What the task asks —
Only lines with the word "about" are wanted; copy each of them from the listing below.

Entries supplied —
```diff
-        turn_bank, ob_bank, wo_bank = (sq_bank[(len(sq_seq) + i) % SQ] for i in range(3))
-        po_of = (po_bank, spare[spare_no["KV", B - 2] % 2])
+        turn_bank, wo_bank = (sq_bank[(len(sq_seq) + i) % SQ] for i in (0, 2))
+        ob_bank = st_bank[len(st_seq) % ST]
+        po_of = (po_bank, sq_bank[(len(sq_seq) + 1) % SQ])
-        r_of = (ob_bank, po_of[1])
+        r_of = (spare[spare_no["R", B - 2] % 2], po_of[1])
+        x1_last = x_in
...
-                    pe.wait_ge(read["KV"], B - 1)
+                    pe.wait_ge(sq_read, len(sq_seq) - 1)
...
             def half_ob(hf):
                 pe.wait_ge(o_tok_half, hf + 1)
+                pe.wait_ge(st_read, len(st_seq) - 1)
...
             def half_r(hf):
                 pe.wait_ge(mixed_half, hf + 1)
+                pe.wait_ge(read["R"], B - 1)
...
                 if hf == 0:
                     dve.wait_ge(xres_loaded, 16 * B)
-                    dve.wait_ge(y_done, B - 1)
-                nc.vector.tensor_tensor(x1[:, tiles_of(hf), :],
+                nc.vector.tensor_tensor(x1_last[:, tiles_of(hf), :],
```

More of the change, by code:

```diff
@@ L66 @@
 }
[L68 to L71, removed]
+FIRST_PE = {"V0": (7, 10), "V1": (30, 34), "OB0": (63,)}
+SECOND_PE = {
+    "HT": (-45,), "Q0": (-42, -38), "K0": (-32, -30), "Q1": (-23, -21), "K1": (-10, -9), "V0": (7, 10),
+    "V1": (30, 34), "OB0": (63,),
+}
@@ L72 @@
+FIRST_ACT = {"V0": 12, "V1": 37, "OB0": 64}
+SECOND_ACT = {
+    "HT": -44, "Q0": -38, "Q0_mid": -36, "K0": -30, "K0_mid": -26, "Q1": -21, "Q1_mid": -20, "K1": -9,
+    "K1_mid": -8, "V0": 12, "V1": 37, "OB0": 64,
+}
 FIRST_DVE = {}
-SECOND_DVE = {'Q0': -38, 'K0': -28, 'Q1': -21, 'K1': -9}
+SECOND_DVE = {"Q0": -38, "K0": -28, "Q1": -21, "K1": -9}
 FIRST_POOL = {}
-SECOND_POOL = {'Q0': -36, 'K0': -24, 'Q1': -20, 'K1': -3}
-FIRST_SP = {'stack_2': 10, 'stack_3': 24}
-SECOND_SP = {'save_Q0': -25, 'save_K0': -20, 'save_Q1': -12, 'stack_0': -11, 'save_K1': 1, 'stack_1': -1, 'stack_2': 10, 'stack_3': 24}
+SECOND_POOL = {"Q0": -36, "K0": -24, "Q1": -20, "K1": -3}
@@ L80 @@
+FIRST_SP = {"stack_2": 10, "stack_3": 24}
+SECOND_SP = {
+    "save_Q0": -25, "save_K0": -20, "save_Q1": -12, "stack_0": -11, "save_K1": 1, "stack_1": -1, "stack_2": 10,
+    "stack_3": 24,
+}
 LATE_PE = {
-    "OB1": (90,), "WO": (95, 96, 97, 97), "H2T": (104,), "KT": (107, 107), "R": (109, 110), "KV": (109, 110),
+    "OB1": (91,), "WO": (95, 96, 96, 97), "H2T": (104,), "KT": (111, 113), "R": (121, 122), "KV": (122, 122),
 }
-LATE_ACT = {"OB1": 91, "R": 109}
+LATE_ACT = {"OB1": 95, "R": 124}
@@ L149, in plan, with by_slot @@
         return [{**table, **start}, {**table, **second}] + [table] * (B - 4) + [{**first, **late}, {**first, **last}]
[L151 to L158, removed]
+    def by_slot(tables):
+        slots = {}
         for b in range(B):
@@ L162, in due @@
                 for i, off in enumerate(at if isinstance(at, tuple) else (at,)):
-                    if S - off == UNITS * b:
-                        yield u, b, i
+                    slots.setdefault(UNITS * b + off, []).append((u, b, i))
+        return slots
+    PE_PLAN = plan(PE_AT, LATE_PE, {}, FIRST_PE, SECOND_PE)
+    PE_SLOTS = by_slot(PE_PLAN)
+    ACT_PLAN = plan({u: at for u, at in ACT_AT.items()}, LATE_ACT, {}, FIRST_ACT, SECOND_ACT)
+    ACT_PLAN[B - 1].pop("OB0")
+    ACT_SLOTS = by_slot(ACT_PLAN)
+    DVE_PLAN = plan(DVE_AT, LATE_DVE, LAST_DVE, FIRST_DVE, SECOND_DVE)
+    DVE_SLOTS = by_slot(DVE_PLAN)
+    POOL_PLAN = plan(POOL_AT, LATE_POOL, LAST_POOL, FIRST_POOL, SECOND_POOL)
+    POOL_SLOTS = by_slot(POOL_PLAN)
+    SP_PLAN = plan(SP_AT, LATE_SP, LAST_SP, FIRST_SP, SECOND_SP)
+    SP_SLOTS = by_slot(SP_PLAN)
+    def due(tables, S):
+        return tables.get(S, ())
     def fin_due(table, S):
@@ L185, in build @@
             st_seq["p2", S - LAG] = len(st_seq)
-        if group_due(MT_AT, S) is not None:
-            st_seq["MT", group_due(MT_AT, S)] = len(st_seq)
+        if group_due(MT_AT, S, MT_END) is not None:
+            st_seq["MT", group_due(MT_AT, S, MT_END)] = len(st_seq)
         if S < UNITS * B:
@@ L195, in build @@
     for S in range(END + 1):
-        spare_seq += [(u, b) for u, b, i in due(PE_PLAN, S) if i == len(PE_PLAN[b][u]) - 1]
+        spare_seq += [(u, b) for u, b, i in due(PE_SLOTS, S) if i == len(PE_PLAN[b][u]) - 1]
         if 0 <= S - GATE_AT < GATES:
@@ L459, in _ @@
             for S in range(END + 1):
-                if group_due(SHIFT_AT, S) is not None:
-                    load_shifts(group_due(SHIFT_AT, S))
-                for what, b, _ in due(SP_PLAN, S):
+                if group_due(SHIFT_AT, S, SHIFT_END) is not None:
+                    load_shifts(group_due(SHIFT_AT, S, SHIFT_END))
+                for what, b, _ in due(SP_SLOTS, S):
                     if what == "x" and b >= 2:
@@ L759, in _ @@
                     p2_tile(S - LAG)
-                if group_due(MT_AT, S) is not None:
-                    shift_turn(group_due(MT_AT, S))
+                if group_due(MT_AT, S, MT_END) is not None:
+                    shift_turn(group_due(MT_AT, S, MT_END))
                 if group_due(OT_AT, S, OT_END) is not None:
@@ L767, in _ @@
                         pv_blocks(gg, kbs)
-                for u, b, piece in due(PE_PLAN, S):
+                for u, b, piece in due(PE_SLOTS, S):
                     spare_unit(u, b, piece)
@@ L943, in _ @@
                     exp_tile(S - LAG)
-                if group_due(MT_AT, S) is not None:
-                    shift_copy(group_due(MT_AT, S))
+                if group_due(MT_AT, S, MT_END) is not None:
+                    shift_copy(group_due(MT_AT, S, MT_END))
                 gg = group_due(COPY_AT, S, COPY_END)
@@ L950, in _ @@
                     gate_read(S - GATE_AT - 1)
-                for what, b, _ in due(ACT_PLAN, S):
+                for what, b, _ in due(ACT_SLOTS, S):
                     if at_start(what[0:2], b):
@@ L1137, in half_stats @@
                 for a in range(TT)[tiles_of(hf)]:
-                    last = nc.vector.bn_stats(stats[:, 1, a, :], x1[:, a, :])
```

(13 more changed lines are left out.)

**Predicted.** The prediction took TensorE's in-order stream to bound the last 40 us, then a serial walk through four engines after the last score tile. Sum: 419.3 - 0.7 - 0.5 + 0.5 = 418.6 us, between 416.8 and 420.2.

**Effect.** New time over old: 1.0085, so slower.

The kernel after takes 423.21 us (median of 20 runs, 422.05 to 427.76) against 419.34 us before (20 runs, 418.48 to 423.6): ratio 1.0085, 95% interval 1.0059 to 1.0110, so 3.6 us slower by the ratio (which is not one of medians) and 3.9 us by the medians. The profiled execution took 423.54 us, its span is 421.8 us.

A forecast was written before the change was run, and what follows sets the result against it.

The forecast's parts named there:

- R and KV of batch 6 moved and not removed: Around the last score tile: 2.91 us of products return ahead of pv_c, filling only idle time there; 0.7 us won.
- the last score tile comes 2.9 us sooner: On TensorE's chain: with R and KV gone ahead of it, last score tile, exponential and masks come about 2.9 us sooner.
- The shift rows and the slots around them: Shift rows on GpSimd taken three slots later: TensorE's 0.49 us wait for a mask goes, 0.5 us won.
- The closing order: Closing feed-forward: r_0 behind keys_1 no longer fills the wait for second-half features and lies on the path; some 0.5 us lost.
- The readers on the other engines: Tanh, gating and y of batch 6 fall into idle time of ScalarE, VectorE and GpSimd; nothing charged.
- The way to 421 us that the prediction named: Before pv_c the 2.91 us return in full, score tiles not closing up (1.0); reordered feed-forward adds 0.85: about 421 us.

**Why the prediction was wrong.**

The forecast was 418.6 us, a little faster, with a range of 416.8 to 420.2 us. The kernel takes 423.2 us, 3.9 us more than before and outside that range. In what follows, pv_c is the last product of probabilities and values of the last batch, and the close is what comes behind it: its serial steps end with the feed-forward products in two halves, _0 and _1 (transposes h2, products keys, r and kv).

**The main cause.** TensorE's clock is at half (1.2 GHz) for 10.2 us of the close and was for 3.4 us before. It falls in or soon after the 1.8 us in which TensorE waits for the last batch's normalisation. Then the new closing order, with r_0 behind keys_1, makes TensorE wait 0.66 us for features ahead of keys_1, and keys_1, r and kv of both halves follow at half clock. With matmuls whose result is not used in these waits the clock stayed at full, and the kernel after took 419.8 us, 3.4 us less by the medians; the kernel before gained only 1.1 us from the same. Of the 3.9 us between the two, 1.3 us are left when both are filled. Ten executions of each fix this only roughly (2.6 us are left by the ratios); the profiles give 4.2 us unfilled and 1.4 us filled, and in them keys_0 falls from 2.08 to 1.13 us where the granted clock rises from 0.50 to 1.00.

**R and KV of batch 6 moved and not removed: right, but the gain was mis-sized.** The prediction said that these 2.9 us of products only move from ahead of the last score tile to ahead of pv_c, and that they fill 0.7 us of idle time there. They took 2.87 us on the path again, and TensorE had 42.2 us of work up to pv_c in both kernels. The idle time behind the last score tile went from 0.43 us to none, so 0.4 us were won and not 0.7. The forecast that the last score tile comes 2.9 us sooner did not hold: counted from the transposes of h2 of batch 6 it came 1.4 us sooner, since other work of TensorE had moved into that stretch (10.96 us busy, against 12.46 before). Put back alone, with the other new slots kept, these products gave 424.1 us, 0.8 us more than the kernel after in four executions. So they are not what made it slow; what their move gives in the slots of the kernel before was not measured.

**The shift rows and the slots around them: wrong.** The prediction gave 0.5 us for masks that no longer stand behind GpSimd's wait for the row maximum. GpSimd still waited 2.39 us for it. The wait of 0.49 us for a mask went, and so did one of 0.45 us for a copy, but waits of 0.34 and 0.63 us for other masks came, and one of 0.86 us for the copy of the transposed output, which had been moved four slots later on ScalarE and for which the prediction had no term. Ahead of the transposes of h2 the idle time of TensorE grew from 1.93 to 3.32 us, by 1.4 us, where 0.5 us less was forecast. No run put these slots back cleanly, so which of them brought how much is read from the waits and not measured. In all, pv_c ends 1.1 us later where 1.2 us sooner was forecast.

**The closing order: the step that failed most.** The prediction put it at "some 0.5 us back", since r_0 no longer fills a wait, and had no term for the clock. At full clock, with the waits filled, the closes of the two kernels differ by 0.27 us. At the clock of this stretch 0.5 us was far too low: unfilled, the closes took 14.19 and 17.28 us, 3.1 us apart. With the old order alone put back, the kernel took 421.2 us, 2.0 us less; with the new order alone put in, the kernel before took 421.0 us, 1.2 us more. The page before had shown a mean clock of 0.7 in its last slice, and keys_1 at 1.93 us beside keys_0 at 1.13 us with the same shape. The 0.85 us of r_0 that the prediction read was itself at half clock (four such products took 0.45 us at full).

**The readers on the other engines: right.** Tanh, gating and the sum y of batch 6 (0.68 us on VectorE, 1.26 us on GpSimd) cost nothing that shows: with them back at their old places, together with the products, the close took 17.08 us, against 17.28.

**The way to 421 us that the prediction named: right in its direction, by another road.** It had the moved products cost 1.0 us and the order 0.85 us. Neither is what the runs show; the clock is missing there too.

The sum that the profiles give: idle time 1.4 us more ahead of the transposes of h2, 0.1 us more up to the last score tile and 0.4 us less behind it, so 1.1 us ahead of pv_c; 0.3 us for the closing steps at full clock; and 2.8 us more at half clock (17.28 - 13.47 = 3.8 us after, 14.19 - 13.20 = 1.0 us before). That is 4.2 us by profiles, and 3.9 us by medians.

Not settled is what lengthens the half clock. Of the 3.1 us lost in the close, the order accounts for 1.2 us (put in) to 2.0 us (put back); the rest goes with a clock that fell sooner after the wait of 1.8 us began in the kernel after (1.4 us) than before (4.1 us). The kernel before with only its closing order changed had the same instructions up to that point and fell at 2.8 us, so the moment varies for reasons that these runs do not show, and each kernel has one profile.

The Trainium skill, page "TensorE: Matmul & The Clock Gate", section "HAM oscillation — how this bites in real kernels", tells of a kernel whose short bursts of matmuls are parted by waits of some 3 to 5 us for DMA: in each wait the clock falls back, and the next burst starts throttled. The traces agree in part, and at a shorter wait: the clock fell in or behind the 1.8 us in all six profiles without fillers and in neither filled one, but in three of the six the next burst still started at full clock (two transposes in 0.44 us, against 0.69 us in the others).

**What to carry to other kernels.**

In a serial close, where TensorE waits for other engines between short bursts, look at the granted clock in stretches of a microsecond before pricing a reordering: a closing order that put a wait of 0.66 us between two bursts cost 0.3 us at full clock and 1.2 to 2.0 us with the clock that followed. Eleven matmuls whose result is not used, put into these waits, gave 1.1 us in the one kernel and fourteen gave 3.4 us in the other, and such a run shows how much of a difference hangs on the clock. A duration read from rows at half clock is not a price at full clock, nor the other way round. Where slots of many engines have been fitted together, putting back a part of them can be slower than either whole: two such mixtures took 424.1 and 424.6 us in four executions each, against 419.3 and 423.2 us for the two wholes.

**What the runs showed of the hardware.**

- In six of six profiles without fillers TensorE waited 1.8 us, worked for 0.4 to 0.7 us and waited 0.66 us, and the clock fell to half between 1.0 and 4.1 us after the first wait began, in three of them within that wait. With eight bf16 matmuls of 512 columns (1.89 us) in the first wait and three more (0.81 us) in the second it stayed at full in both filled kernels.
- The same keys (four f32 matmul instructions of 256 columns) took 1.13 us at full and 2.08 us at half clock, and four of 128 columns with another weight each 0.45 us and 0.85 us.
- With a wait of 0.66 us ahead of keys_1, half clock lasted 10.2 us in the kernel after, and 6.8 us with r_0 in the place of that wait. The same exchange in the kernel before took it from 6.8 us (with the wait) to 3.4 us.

Completed task —
- the last score tile comes 2.9 us sooner: On TensorE's chain: with R and KV gone ahead of it, last score tile, exponential and masks come about 2.9 us sooner.
- The way to 421 us that the prediction named: Before pv_c the 2.91 us return in full, score tiles not closing up (1.0); reordered feed-forward adds 0.85: about 421 us.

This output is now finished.